Застава на Аргуни
Шрифт:
Торопов оттолкнул тетрадь с планами, встал из-за стола, потянулся за махоркой.
— Ты посуди сам, молодежь ведь едет, самая что ни на есть зеленая. Первое впечатление много значит. Мы-то мужиками приходили в армию, а нынче юнцы прибывают, — все так же мягко, но настойчиво внушал Панькин.
Торопов, дымя папироской, отвернулся от политрука.
— Надо провести генеральную уборку. Истопим баньку, дадим денька два-три отдыха. Распорядился бы послать кого-нибудь на охоту. Знаешь, как пригодилась бы сейчас
— Слушай, Михаил Семенович, ты брось этими штучками заниматься. Комиссару буду жаловаться! — пригрозил лейтенант.
Политрук пропустил угрозу мимо ушей.
— Значит, договорились?.. Ты оставляешь в моем распоряжении старшину и Павличенко. Я присоединяю к ним повара Михеева, Нину Сергеевну. Получится неплохая хозбригада. Делаем аврал и встречаем ребят честь по чести.
— Бери повара, дневального по конюшне и достаточно, — упорствовал Торопов.

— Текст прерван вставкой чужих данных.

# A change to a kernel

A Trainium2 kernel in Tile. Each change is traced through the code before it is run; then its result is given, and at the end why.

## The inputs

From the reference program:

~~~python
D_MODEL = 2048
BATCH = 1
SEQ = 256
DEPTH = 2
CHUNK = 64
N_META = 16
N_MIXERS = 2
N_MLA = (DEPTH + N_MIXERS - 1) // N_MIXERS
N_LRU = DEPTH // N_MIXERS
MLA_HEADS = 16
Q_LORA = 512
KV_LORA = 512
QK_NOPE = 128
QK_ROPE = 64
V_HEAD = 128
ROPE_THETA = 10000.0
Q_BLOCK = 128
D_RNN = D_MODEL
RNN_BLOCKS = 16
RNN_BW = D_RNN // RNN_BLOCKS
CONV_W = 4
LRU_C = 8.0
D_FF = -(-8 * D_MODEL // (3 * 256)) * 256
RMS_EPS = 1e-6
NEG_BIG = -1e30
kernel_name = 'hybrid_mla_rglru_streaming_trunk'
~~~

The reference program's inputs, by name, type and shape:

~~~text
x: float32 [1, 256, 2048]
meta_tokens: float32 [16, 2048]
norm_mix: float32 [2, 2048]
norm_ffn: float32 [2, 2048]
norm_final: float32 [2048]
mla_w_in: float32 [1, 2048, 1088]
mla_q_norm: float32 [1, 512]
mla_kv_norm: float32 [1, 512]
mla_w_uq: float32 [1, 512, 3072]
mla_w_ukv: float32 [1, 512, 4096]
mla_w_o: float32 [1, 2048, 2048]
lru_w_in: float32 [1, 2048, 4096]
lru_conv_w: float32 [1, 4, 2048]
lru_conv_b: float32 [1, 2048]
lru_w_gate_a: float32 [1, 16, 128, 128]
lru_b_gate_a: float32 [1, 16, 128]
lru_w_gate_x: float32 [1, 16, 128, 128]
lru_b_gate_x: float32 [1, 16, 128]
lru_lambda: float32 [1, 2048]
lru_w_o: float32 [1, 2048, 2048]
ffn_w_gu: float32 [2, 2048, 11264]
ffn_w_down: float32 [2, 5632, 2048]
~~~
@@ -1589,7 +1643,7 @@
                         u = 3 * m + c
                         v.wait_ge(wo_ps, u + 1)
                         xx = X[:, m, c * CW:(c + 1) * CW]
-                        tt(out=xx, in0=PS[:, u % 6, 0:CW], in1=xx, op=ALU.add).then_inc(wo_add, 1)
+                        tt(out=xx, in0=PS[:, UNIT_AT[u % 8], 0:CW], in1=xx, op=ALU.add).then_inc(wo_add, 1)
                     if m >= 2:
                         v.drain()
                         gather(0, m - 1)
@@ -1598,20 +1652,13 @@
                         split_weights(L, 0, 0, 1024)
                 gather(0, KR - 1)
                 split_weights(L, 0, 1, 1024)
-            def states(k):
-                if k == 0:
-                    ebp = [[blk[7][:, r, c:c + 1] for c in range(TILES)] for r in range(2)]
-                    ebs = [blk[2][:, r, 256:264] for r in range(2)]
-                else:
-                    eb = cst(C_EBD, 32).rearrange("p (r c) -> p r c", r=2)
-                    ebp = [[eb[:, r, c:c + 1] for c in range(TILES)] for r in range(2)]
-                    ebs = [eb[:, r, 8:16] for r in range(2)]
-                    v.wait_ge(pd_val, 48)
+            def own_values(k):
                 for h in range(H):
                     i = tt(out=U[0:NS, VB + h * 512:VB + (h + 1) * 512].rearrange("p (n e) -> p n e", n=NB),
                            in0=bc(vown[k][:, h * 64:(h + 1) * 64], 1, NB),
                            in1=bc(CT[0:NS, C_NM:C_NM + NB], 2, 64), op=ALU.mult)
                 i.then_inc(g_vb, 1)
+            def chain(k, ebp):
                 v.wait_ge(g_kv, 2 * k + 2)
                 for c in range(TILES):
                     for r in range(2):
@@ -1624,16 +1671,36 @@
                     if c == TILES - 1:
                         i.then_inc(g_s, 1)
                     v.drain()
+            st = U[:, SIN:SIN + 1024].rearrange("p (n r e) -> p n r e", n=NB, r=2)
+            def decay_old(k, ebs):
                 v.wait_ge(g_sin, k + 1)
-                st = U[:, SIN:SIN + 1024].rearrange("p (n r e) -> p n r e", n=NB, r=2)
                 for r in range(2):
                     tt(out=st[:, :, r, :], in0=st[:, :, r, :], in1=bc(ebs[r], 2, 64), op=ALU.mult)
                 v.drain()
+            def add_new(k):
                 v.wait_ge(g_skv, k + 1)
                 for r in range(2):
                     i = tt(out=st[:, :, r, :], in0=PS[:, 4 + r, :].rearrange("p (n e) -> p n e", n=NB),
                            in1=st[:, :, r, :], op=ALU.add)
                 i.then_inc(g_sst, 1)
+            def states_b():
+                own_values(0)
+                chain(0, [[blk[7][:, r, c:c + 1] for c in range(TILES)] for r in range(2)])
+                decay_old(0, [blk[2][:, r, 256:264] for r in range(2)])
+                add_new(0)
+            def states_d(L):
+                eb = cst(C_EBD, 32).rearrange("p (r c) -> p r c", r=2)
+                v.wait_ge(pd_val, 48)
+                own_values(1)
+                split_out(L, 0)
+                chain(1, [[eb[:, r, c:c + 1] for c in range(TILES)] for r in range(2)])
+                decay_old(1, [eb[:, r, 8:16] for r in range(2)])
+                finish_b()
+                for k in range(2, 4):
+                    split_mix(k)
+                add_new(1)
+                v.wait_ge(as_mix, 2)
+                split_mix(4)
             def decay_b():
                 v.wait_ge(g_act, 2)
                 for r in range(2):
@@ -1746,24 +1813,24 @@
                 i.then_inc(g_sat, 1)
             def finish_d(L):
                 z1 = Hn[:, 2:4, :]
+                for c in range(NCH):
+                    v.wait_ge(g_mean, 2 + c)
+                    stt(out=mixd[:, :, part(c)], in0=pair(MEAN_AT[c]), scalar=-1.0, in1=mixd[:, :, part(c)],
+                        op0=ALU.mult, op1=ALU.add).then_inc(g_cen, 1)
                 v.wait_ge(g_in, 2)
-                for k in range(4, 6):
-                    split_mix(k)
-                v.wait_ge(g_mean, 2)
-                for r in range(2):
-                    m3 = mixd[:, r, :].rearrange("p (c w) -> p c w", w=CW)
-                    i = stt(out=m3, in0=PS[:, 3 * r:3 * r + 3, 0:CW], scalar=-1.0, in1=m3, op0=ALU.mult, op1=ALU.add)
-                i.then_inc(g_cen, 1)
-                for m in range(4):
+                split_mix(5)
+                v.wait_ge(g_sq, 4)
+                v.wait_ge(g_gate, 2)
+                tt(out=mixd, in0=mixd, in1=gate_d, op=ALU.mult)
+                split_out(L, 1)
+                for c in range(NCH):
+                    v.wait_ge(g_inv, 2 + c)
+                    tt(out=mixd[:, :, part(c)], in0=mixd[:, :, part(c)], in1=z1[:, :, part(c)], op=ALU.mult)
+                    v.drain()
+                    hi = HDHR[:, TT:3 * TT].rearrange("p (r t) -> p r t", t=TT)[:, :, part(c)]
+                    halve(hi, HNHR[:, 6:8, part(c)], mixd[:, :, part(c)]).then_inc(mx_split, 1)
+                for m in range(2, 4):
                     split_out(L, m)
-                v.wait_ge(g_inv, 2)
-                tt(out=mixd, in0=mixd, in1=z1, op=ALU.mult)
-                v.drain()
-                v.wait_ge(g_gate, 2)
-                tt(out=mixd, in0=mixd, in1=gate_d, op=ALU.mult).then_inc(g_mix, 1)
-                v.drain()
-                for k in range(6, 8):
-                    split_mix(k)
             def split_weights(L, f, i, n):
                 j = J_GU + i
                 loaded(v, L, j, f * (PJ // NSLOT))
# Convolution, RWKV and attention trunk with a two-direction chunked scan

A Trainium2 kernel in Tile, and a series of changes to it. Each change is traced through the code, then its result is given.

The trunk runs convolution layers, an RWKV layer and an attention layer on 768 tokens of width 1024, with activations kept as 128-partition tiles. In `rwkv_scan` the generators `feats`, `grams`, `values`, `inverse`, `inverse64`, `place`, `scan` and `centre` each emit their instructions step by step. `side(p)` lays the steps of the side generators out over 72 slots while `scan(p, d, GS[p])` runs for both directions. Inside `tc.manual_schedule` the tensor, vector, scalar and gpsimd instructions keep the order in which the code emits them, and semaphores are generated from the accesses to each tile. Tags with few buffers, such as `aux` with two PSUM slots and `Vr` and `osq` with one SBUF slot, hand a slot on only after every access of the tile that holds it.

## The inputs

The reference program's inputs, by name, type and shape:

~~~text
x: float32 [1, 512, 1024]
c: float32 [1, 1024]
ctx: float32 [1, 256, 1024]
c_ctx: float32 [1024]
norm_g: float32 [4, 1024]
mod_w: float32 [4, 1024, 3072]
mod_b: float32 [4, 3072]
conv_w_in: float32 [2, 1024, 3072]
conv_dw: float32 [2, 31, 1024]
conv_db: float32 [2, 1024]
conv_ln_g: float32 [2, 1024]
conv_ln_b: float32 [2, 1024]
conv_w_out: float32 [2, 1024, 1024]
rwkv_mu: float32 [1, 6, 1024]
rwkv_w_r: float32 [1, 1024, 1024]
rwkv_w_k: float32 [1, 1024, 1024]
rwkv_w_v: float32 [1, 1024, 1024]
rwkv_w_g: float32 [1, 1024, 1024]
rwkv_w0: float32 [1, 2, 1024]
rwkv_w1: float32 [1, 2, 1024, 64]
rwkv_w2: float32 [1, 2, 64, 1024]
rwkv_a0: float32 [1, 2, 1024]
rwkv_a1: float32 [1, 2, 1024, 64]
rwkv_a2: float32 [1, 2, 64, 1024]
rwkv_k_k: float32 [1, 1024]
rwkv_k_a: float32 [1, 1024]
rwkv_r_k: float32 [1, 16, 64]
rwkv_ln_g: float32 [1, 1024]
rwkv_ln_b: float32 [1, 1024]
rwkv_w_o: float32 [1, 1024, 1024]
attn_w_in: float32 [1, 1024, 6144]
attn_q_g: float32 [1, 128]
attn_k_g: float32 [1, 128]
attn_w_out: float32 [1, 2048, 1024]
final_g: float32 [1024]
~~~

— Дневального нельзя, ему работы и без того хватит. Кони должны быть чистыми.
Панькин постукивал пальцем по портупее. Возбужденный Торопов подошел к окну, обвел рассеянным взглядом широкий, обнесенный штакетником двор, на мгновение задержал глаз на блокгаузе и вдруг забарабанил по раме, показывая кому-то кулак. Панькин выглянул в окошко. Часовой по заставе, прикомандированный связист Дудкин, играл с чьей-то дворняжкой. Увидев кулак, он поддел собаку ногой и, взяв как ни в чем не бывало винтовку на руку, пошел вдоль забора.
Панькин хитро улыбнулся.
— Да хватит тебе поучать, знаю без тебя! — вспылил Торопов.
— Чего ты кипятишься? Я же ничего не сказал, — улыбнулся Панькин.

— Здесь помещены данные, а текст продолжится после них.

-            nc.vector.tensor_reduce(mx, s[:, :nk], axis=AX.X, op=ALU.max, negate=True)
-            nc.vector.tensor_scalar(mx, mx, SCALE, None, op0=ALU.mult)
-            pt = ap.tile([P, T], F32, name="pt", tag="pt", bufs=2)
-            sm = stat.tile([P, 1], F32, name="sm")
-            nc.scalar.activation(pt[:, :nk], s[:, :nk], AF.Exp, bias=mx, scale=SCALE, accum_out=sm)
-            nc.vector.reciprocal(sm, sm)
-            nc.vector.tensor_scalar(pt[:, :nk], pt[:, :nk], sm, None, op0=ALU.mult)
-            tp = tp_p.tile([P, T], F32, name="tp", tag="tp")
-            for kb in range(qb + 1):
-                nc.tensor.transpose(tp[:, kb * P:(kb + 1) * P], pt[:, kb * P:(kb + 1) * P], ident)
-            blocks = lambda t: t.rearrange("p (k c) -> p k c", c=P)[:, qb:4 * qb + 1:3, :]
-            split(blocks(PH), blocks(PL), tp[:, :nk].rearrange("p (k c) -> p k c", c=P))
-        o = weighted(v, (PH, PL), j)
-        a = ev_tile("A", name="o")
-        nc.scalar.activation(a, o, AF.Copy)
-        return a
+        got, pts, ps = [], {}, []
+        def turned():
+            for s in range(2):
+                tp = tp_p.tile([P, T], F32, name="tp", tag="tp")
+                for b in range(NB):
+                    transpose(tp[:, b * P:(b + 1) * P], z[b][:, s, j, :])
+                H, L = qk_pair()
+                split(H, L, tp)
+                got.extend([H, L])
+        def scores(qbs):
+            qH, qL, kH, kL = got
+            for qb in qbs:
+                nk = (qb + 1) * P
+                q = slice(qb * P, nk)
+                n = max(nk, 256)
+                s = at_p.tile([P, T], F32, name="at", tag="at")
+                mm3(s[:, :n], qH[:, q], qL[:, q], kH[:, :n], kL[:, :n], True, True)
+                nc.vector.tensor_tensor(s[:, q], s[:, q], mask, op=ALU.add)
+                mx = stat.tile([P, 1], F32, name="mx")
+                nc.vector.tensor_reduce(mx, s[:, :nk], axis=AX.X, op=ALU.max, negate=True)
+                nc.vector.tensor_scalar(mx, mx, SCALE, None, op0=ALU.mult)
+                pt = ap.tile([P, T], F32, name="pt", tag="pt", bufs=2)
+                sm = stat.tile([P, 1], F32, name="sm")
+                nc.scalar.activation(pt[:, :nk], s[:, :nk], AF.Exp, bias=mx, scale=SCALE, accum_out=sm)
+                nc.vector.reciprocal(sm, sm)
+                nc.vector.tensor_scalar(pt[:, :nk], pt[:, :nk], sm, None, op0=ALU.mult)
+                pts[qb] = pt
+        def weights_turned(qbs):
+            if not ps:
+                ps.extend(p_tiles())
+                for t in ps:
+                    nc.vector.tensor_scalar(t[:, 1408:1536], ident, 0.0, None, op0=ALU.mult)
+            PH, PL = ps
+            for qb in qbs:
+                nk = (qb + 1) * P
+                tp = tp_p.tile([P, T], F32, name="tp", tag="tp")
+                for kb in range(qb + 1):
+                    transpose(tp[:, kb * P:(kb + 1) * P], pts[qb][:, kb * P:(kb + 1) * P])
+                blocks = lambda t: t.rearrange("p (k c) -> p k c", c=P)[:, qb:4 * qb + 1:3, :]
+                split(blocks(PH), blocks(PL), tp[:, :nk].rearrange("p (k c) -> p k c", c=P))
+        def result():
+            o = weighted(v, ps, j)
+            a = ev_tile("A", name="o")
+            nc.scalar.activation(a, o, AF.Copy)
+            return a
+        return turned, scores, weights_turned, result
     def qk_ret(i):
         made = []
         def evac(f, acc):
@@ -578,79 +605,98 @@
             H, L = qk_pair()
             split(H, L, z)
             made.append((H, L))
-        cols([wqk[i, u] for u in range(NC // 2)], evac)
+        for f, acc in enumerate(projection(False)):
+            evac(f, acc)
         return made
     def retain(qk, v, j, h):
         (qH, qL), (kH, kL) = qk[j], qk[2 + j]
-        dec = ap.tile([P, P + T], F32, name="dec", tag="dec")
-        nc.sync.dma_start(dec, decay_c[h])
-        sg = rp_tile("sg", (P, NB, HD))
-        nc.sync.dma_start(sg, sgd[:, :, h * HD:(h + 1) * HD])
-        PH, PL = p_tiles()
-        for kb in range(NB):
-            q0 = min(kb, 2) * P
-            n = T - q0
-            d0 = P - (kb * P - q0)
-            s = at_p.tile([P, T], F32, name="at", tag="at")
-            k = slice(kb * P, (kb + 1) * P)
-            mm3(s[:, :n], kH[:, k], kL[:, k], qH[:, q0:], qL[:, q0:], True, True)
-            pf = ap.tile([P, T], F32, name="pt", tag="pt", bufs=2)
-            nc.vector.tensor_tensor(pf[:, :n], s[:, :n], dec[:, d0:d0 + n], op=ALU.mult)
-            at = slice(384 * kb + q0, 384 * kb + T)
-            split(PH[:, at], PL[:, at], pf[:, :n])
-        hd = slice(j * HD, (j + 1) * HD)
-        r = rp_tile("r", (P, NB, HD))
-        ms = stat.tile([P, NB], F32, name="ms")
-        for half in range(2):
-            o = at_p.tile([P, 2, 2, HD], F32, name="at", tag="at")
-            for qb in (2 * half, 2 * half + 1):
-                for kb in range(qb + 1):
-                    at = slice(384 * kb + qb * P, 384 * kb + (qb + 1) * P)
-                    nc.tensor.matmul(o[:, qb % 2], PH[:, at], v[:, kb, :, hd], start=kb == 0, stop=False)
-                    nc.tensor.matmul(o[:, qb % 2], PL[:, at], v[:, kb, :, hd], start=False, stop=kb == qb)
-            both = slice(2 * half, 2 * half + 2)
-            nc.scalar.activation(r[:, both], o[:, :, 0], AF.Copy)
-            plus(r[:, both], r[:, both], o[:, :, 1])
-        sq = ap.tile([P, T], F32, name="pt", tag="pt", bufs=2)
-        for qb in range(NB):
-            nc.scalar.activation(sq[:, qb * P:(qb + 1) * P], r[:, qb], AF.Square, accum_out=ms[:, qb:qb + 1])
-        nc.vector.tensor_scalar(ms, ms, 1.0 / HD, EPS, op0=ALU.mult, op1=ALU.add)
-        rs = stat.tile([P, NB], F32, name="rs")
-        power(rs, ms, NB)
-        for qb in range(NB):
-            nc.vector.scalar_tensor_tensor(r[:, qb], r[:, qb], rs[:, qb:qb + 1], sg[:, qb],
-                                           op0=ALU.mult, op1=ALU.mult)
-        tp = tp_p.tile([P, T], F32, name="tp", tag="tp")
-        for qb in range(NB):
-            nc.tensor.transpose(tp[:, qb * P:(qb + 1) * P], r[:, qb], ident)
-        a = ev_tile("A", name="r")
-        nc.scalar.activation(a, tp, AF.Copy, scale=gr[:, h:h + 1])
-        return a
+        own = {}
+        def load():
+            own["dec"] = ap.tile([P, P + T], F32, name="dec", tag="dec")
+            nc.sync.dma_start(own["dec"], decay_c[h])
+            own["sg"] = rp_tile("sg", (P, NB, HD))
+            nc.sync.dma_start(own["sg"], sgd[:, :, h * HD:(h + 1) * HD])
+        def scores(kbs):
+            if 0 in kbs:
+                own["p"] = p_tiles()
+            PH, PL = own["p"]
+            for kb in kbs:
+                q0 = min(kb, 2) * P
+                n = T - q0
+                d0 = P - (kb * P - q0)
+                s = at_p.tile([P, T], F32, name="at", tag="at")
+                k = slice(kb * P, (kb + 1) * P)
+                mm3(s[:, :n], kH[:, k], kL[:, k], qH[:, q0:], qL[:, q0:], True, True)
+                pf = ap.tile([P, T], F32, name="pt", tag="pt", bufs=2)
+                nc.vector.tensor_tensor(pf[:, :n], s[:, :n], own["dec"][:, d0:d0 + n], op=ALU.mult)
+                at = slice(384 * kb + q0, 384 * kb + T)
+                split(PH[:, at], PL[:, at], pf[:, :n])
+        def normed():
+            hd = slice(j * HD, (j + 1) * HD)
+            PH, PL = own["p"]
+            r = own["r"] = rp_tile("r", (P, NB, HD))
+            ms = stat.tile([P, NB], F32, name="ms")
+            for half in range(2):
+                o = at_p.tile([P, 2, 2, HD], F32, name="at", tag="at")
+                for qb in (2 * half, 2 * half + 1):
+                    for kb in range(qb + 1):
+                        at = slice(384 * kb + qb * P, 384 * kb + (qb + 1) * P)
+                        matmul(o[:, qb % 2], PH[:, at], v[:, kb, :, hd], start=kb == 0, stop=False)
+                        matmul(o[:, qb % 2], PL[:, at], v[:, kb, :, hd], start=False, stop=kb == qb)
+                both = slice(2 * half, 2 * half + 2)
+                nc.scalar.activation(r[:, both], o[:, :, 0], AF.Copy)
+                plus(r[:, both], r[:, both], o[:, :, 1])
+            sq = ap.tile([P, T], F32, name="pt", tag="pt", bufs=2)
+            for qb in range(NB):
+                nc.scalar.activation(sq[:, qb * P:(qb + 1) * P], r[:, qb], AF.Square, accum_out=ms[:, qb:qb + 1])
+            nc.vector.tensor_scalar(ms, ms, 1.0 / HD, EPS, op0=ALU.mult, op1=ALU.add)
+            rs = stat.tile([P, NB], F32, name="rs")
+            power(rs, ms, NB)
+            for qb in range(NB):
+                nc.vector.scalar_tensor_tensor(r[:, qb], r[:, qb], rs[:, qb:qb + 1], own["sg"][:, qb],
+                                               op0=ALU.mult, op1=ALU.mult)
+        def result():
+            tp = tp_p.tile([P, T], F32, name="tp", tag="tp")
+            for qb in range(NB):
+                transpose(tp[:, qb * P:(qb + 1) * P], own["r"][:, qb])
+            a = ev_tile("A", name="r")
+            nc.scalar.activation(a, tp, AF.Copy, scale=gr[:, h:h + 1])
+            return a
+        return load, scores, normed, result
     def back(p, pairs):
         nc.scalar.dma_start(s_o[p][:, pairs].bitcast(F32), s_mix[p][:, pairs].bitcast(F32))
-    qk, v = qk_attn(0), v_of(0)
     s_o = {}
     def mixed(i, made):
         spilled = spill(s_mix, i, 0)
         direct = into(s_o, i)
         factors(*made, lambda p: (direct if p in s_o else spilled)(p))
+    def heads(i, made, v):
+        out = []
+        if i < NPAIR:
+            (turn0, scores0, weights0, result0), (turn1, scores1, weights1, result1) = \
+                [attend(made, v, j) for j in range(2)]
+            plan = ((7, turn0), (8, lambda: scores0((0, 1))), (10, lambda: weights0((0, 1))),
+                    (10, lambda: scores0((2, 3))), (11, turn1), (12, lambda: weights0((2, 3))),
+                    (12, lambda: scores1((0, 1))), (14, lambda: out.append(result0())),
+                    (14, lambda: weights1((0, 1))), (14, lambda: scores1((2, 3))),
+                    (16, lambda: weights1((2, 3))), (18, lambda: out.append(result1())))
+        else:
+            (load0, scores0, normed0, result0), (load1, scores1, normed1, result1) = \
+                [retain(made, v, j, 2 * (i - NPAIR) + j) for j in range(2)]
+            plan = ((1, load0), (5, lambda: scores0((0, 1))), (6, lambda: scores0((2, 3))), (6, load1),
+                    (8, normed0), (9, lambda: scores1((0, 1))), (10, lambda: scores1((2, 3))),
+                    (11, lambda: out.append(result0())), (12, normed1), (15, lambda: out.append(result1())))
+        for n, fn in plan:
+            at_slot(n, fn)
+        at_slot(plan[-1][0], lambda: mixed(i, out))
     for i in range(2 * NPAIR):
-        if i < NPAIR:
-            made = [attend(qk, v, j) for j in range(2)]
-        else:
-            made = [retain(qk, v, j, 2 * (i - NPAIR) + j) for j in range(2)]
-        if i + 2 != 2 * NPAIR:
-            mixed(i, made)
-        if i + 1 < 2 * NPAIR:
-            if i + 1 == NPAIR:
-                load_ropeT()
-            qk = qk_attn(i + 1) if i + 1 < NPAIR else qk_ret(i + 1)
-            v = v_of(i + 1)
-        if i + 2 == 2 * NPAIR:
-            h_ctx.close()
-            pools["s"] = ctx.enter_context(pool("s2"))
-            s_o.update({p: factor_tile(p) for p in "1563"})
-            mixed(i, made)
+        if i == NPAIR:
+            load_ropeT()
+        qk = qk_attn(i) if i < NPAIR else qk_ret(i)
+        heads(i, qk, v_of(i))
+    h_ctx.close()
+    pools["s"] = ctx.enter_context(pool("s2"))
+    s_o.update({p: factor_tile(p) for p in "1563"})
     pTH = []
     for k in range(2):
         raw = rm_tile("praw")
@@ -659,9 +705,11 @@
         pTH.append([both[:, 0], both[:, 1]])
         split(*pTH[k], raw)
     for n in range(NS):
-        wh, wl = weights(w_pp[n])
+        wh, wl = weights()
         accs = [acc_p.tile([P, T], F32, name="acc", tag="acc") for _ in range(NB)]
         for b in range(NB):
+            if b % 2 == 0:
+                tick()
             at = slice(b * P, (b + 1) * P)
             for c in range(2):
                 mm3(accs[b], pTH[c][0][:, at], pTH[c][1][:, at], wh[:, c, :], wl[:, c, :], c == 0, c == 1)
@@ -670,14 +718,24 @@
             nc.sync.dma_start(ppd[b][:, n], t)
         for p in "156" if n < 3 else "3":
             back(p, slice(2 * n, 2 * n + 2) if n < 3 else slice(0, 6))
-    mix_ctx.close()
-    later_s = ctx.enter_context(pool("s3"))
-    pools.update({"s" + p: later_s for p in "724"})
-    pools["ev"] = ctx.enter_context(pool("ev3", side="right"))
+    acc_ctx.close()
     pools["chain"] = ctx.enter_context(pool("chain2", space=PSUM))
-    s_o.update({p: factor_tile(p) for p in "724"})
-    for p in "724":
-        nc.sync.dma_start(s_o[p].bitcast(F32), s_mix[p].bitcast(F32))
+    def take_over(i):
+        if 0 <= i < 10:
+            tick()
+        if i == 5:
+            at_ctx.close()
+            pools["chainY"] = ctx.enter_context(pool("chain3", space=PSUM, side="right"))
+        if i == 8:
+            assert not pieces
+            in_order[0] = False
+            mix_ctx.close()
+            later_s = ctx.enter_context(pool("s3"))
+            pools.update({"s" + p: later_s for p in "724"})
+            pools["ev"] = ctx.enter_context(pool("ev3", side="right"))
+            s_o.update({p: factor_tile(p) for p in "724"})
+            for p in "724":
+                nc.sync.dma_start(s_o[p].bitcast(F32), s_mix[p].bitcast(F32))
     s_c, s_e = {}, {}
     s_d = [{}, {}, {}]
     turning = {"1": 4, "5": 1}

— Знаю, что хотел сказать! Видишь, к чему приводят послабления? А ты доказываешь! — И словно боясь, что политрук начнет опять возражать, Торопов поспешно согласился: — Ладно, бери. День вам сроку! А теперь давай лучше закончим план.
Через полчаса план был составлен, но политрук, похоже, уходить не собирался. В канцелярии наступила тишина. Торопов настороженно поглядывал на Панькина из-под насупленных бровей.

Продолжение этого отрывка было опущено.